Im Anschluss fuhr er fort: »Wenn du mir keine Antwort darauf geben möchtest, akzeptiere ich das natürlich, aber ich kenne die Gäste hier. Jeden Einzelnen und dich sehe ich hier zum ersten Mal. Deswegen würde ich mich freuen, wenn wir uns etwas unterhalten könnten und du mir etwas über dich erzählst! Das ist doch in Ordnung, oder?« Er war noch immer freundlich, zeigte keinerlei Anspannung. Ganz im Gegenteil. Er wirkte sicher, selbstbewusst und eigentlich ziemlich nett, aber ich wusste nicht, was ich in diesem Moment tun sollte. Eric war immer noch nicht zu sehen, als ich den Kopf hob und durch die Menge schaute. 

Aus dem Grund war es mir auch nicht möglich zu verschwinden. Aber wenn ich schon die Erfahrung sammeln konnte andere Vampire vor mir zu haben, war es an der Zeit das auszunutzen. Zumindest was das Wesen im Allgemeinen betraf. Es interessierte mich nämlich schon ziemlich, wo da die Unterschiede lagen und ob man so viel anders, wie die Menschen lebten. Immerhin gab es bisher nur Edan für mich und der hielt sich ja lieber im Hintergrund. Und nun befand sich dieser Mann vor mir... Ich musterte seine elegante Art, wie er sich bewegte, sowie Gestik und Mimik. Anders wie bei mir: fließender; schöner. Sofort breitete sich ein Lächeln auf meinen Lippen aus, denn eigentlich freute ich mich, dass ich mich mit Gleichgesinnten unterhalten konnte und endlich die Möglichkeit herantrat. Aber durfte ich über meine Person so viel Preis geben oder sollte ich lieber mit meinen Antworten wage bleiben? 
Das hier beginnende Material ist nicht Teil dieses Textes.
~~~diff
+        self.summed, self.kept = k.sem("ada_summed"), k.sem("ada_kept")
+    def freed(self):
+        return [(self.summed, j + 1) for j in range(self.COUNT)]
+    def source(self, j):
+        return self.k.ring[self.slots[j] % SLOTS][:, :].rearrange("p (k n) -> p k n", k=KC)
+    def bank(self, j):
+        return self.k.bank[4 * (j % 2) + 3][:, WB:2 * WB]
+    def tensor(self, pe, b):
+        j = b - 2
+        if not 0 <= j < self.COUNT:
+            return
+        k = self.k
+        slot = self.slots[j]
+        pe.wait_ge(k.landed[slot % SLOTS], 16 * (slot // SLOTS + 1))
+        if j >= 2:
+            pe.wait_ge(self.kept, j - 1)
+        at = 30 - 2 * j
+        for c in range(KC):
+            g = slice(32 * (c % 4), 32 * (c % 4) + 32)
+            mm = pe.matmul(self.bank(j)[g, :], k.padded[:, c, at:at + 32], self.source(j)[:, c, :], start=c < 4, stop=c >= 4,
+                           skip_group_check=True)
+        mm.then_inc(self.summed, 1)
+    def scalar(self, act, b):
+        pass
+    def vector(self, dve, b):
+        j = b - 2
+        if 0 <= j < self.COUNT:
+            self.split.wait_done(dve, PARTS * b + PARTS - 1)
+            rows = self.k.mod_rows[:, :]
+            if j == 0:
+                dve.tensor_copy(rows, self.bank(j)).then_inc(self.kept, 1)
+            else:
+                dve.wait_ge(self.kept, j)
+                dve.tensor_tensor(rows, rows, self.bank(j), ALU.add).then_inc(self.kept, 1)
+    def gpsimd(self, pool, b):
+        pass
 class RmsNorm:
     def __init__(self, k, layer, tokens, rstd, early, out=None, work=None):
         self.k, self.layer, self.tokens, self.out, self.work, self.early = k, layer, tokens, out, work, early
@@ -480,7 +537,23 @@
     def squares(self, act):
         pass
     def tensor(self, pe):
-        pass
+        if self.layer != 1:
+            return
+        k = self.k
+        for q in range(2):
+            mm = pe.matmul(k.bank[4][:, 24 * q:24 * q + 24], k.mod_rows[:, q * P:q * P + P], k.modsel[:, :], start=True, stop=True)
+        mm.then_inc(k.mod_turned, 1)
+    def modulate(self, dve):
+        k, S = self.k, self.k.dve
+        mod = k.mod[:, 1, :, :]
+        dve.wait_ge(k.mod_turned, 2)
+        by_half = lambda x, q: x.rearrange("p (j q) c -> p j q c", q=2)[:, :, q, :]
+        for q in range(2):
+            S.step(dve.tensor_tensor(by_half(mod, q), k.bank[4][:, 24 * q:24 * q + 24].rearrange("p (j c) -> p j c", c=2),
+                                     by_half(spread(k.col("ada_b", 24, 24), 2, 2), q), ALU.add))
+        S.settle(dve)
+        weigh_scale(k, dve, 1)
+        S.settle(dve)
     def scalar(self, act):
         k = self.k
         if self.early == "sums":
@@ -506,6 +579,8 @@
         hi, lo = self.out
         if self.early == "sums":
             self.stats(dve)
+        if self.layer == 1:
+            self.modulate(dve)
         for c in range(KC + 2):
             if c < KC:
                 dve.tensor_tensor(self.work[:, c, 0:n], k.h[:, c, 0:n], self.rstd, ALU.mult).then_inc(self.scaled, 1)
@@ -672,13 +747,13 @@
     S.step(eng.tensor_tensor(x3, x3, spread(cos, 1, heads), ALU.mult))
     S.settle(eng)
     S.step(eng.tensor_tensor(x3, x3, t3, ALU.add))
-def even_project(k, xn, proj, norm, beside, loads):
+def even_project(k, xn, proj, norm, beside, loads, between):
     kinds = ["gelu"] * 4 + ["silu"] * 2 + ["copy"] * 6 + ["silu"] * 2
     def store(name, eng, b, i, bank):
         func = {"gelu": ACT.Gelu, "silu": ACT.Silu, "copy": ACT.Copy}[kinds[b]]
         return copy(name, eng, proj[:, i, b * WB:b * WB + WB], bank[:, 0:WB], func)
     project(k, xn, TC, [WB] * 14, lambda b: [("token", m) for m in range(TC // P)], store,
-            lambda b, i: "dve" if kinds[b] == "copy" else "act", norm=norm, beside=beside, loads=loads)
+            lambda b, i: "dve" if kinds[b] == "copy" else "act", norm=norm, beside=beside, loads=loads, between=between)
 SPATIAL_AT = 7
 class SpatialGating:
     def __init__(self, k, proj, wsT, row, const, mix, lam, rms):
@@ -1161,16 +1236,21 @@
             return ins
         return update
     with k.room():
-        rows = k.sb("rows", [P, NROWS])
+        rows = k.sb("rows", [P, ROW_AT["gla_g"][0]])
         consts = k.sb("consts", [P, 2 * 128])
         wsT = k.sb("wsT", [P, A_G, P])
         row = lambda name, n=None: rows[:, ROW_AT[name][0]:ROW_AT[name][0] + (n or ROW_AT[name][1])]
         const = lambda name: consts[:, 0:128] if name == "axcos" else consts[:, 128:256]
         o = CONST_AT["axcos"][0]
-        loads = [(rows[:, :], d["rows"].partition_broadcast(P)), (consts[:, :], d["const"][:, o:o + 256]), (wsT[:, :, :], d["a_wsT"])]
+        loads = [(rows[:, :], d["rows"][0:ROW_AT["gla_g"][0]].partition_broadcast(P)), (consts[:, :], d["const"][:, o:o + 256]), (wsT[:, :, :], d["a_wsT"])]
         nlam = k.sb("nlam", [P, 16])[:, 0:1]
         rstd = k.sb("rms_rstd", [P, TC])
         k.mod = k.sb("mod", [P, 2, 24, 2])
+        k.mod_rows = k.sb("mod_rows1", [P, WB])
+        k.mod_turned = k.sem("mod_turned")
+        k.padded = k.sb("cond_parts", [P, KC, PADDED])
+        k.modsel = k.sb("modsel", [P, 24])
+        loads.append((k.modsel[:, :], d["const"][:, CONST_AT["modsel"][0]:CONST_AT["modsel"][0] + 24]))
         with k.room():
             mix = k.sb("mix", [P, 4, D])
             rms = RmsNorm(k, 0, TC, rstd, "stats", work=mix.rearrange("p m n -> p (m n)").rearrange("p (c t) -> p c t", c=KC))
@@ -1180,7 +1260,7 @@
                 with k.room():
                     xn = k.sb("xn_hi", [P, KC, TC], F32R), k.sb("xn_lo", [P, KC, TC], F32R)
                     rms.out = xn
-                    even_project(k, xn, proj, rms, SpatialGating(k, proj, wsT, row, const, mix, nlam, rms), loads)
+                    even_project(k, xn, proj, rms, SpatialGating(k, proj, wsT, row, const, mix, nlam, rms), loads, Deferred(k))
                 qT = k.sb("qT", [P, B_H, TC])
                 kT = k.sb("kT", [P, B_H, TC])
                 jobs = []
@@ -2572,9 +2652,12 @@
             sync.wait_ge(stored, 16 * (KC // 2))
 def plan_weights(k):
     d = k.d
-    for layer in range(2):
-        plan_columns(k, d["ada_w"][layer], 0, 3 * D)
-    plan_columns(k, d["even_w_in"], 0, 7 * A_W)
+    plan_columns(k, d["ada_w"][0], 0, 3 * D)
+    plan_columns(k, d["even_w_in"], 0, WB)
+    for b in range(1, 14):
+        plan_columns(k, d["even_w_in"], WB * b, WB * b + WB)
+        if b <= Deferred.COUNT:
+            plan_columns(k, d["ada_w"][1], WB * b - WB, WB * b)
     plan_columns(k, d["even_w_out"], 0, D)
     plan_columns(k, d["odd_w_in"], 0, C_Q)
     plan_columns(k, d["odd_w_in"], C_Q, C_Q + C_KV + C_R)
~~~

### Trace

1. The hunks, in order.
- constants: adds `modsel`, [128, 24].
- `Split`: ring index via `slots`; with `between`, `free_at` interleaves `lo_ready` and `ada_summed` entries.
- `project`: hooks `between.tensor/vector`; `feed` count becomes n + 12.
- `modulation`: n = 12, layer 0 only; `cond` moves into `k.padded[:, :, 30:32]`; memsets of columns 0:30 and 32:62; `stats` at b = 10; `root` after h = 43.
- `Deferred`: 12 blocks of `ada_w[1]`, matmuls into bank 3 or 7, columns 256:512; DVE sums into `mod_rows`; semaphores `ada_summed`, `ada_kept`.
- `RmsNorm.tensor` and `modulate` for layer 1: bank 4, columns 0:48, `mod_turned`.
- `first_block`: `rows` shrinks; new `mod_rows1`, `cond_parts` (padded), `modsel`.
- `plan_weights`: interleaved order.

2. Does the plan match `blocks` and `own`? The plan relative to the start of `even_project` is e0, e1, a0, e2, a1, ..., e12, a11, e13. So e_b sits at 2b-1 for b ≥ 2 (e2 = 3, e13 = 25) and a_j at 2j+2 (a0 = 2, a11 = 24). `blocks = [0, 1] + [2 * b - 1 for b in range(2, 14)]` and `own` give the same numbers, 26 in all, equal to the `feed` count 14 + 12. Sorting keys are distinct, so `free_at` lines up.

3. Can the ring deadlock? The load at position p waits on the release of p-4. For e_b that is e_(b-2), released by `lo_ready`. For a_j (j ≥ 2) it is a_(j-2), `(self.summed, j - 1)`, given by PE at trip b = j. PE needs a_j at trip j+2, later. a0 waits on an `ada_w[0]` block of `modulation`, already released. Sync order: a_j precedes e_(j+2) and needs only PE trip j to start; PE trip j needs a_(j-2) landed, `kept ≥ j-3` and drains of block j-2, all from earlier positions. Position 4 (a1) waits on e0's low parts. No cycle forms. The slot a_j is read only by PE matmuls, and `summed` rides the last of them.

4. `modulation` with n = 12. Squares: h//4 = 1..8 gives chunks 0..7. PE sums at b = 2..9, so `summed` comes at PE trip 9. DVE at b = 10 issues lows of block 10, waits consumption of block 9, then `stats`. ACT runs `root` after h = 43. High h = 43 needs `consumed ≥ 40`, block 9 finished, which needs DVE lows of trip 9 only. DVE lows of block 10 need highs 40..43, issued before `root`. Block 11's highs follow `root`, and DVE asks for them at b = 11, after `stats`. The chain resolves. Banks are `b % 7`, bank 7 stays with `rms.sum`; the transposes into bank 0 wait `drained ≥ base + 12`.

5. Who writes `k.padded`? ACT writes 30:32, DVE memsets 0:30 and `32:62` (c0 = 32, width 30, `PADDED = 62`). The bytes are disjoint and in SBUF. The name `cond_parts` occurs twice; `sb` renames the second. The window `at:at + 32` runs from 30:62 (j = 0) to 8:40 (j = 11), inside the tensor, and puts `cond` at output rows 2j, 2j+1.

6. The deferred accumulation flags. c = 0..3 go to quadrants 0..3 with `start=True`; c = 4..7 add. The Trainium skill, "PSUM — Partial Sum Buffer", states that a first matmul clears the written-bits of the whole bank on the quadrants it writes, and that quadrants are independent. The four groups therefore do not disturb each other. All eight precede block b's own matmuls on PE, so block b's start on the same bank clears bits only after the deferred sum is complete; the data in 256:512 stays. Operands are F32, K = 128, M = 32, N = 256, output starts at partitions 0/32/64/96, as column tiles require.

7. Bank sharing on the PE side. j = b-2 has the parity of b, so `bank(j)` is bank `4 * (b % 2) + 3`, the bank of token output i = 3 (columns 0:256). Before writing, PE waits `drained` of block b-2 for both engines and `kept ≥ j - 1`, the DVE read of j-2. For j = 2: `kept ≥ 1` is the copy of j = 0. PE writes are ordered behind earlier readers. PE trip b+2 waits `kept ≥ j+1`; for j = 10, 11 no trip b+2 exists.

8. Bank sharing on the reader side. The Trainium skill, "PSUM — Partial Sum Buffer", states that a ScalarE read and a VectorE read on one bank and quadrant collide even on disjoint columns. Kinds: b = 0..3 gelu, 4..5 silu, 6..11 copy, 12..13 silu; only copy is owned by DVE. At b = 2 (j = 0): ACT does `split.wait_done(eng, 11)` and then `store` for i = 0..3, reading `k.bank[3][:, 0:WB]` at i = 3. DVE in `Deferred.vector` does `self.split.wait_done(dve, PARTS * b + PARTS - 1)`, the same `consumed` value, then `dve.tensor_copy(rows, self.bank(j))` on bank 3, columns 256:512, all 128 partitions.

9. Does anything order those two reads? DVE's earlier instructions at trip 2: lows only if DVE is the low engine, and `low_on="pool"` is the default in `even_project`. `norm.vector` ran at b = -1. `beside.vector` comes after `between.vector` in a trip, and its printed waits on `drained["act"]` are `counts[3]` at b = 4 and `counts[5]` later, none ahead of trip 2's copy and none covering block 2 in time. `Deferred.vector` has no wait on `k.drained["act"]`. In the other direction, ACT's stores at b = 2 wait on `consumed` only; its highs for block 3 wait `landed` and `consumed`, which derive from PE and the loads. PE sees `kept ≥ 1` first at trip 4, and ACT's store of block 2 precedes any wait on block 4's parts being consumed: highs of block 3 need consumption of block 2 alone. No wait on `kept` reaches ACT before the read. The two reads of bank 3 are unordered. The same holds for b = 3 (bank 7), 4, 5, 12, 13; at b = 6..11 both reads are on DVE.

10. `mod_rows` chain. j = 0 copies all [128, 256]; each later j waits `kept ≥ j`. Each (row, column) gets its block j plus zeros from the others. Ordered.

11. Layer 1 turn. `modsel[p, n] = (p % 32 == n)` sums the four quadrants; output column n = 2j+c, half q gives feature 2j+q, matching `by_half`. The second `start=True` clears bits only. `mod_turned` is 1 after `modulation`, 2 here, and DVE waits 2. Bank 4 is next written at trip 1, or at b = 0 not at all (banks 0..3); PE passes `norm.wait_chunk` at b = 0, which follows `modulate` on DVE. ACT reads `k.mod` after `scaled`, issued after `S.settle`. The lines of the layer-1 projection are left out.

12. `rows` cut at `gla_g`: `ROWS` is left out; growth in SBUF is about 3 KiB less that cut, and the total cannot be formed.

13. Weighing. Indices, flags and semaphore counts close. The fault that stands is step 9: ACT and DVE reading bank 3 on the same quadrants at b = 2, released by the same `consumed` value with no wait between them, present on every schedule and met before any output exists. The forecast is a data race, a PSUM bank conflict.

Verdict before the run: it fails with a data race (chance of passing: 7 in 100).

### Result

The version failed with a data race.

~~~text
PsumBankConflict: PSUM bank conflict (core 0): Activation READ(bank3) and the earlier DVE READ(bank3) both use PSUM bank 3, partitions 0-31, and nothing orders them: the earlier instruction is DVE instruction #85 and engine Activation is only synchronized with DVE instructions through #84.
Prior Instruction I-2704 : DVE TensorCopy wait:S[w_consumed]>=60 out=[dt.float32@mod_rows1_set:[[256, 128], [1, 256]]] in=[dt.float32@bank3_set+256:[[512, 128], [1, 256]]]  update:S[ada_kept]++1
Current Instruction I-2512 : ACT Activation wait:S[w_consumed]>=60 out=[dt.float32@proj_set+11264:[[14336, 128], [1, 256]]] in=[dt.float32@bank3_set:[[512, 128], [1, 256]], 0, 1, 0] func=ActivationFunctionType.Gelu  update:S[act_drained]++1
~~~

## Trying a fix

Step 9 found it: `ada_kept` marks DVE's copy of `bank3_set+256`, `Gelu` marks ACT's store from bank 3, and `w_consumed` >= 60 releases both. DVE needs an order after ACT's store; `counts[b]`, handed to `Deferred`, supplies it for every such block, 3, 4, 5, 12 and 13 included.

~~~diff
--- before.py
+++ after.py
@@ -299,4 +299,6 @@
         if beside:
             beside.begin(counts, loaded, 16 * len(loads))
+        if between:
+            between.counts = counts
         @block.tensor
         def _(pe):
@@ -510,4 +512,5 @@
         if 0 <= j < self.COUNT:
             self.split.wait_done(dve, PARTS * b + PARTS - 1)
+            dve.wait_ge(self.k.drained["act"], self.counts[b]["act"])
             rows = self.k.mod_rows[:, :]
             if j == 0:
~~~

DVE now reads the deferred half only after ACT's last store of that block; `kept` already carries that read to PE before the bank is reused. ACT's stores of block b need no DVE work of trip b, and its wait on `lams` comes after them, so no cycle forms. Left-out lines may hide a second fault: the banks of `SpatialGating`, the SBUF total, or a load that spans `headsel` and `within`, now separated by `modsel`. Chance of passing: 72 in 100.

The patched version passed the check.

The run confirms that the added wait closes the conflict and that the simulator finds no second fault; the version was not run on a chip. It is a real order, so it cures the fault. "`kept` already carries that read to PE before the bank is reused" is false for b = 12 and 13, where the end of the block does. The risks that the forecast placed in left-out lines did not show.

Und da war es wieder. Meine Unsicherheit. Ich kannte nichts und niemanden; bei dem wie ich nun war. Nur Edan und Eric. Das war nicht gerade viel. Keiner sagte mir, was ich zu tun oder zu lassen hatte und bevor mein Begleiter, mit dem ich hier landete, mit einer Blondine verschwand, erzählte er mir auch nichts weiter. Überfordert und völlig aus dem Konzept gebracht stand ich dumm da und überlegte, was ich nun tun sollte. Ich muss es darauf ankommen lassen, aber etwas von mir zu wissen, ist ja nicht verkehrt und solang es bei Oberflächlichkeiten bleibt, ist es doch in Ordnung, dachte ich so bei mir. »Ich komme aus einem kleinen Kaff hier in der Nähe«, berichtete ich diesem fremden Vampir, der sich nun neben mich auf einen Barhocker setzte, auf dem ich kurz zuvor noch hockte und verdrehte die Augen. 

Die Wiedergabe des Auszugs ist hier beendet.